→ **TASK INSTRUCTIONS**
Below is some data. Retype exactly the lines starting at the one with "- A VectorE" and ending at the one with "- On three of".

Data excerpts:
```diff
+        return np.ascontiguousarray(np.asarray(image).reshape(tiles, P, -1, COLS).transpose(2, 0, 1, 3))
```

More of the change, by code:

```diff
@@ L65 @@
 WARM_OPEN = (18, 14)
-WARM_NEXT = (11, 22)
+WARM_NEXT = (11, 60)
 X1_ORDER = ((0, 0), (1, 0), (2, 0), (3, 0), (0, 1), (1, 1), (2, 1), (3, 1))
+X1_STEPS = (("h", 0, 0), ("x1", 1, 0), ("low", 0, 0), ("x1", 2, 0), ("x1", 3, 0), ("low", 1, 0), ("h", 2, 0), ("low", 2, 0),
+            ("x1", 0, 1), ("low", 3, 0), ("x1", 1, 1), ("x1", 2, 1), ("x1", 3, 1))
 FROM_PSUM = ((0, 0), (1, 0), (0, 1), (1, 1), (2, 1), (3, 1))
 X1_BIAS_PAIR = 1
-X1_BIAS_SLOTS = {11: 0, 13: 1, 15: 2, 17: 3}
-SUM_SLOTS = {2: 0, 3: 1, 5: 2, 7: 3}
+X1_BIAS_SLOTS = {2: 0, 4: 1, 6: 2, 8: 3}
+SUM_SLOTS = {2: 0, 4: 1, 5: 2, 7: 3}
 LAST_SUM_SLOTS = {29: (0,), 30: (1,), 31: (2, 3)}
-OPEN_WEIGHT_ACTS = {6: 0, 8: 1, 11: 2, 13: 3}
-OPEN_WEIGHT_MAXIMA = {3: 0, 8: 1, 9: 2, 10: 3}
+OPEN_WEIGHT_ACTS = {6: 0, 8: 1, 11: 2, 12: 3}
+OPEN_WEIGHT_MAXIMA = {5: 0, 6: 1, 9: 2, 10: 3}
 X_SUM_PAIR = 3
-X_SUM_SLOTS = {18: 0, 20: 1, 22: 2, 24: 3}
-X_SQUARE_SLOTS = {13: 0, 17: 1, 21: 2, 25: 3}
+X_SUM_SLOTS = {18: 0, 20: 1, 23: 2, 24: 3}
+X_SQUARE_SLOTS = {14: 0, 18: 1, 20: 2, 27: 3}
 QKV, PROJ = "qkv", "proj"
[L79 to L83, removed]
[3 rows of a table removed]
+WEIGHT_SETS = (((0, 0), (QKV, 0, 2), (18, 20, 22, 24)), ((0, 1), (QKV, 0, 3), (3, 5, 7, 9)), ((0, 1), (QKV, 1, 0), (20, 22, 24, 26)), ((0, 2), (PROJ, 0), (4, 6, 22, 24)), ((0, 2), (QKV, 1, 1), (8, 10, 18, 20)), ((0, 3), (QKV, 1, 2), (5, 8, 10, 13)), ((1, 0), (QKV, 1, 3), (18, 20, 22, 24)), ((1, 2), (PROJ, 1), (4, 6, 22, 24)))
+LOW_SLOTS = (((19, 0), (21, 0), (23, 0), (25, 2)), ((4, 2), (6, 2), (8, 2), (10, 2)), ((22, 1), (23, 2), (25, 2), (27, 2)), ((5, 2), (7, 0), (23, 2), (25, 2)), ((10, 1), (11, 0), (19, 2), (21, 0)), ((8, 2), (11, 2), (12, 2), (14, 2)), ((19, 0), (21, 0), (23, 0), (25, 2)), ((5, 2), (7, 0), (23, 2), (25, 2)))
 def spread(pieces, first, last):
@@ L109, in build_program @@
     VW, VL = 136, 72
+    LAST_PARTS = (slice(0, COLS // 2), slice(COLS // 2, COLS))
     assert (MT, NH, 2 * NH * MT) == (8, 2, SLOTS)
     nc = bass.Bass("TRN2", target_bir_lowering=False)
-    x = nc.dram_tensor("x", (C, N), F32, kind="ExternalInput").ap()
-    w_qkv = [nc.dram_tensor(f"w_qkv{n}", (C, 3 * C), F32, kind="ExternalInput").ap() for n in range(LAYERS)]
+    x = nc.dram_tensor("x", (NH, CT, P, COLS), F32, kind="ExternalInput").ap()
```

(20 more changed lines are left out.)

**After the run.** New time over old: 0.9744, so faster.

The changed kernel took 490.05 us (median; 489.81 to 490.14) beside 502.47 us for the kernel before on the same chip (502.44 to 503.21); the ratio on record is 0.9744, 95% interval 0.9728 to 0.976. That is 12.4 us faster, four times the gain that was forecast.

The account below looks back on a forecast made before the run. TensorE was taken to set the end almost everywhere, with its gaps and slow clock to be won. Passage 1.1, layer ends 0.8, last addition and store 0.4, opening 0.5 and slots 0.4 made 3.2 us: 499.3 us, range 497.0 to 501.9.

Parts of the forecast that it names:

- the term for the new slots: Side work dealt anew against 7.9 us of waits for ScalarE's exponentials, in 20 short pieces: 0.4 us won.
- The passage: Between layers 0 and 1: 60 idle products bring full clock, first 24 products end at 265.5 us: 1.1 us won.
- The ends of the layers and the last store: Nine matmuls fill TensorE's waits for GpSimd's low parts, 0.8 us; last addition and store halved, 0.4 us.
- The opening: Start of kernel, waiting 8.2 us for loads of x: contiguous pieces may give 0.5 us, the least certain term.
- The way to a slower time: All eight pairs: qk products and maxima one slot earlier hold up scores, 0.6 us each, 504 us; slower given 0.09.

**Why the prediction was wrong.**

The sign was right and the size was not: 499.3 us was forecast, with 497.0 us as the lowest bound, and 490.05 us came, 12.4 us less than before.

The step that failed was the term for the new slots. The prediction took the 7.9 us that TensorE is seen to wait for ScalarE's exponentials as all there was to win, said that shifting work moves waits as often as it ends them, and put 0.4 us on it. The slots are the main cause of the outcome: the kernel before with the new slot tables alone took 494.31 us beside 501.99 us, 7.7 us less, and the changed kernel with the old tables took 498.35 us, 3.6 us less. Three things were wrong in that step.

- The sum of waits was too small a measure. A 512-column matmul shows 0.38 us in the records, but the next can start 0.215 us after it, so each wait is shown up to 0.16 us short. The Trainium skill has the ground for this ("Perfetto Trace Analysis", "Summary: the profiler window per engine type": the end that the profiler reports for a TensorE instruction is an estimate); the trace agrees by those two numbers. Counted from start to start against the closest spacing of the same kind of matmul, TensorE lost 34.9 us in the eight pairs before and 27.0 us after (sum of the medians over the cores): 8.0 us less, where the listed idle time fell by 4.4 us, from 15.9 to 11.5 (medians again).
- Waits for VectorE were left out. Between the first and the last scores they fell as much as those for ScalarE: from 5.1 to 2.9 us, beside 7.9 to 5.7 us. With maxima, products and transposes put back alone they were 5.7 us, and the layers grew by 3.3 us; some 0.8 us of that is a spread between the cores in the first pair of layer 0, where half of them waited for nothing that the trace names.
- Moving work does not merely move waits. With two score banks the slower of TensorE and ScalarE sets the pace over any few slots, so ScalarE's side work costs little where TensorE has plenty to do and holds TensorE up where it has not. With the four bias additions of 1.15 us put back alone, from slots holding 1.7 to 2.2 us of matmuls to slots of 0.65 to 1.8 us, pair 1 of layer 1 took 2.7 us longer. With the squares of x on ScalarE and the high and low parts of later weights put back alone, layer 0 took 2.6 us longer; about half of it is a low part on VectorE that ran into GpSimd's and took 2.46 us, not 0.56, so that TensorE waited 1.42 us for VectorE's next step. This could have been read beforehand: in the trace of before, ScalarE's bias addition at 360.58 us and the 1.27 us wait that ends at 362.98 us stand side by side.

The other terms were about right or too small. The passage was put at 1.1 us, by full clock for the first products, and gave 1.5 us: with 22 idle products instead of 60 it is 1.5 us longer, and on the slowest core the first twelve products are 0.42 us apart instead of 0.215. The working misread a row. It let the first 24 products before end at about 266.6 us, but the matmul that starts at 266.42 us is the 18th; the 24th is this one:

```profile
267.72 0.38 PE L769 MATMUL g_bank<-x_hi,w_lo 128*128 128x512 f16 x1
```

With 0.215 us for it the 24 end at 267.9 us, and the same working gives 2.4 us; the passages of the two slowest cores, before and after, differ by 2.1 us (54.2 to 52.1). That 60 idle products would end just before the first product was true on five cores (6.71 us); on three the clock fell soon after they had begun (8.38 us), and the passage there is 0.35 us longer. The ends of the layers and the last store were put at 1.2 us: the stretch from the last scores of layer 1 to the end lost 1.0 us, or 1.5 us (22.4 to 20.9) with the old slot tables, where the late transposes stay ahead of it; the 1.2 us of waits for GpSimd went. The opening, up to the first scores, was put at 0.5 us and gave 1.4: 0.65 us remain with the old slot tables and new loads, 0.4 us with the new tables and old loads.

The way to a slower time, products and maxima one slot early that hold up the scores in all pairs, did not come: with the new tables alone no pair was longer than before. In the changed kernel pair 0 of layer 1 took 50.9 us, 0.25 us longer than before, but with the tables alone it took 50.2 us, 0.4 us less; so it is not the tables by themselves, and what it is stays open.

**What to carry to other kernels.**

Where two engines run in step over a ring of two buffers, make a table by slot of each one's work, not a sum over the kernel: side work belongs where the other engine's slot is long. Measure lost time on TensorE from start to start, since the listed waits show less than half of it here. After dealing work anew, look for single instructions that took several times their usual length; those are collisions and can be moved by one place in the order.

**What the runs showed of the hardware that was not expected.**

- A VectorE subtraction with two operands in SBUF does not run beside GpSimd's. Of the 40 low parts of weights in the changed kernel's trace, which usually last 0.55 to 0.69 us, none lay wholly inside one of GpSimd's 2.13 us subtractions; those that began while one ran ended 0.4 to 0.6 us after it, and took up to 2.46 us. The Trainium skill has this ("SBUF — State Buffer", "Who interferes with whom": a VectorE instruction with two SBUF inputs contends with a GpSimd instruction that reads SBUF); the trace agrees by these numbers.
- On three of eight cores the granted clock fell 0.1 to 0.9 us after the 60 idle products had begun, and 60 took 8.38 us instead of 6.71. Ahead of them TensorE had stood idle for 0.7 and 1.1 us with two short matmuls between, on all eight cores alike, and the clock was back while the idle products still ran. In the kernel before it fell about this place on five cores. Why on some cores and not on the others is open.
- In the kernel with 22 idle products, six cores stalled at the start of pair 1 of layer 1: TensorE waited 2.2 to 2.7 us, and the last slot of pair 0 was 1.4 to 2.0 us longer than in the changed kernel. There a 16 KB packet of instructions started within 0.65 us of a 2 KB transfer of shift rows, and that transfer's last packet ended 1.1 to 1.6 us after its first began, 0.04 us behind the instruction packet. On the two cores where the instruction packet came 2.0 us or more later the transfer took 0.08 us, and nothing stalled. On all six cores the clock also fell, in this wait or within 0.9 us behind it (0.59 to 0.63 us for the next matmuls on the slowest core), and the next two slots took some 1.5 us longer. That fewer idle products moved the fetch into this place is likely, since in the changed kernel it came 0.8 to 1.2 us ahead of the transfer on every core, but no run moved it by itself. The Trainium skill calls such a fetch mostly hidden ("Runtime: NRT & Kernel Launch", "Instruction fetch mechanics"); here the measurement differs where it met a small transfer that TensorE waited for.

→ **RESPONSE AREA**
- A VectorE subtraction with two operands in SBUF does not run beside GpSimd's. Of the 40 low parts of weights in the changed kernel's trace, which usually last 0.55 to 0.69 us, none lay wholly inside one of GpSimd's 2.13 us subtractions; those that began while one ran ended 0.4 to 0.6 us after it, and took up to 2.46 us. The Trainium skill has this ("SBUF — State Buffer", "Who interferes with whom": a VectorE instruction with two SBUF inputs contends with a GpSimd instruction that reads SBUF); the trace agrees by these numbers.
- On three of eight cores the granted clock fell 0.1 to 0.9 us after the 60 idle products had begun, and 60 took 8.38 us instead of 6.71. Ahead of them TensorE had stood idle for 0.7 and 1.1 us with two short matmuls between, on all eight cores alike, and the clock was back while the idle products still ran. In the kernel before it fell about this place on five cores. Why on some cores and not on the others is open.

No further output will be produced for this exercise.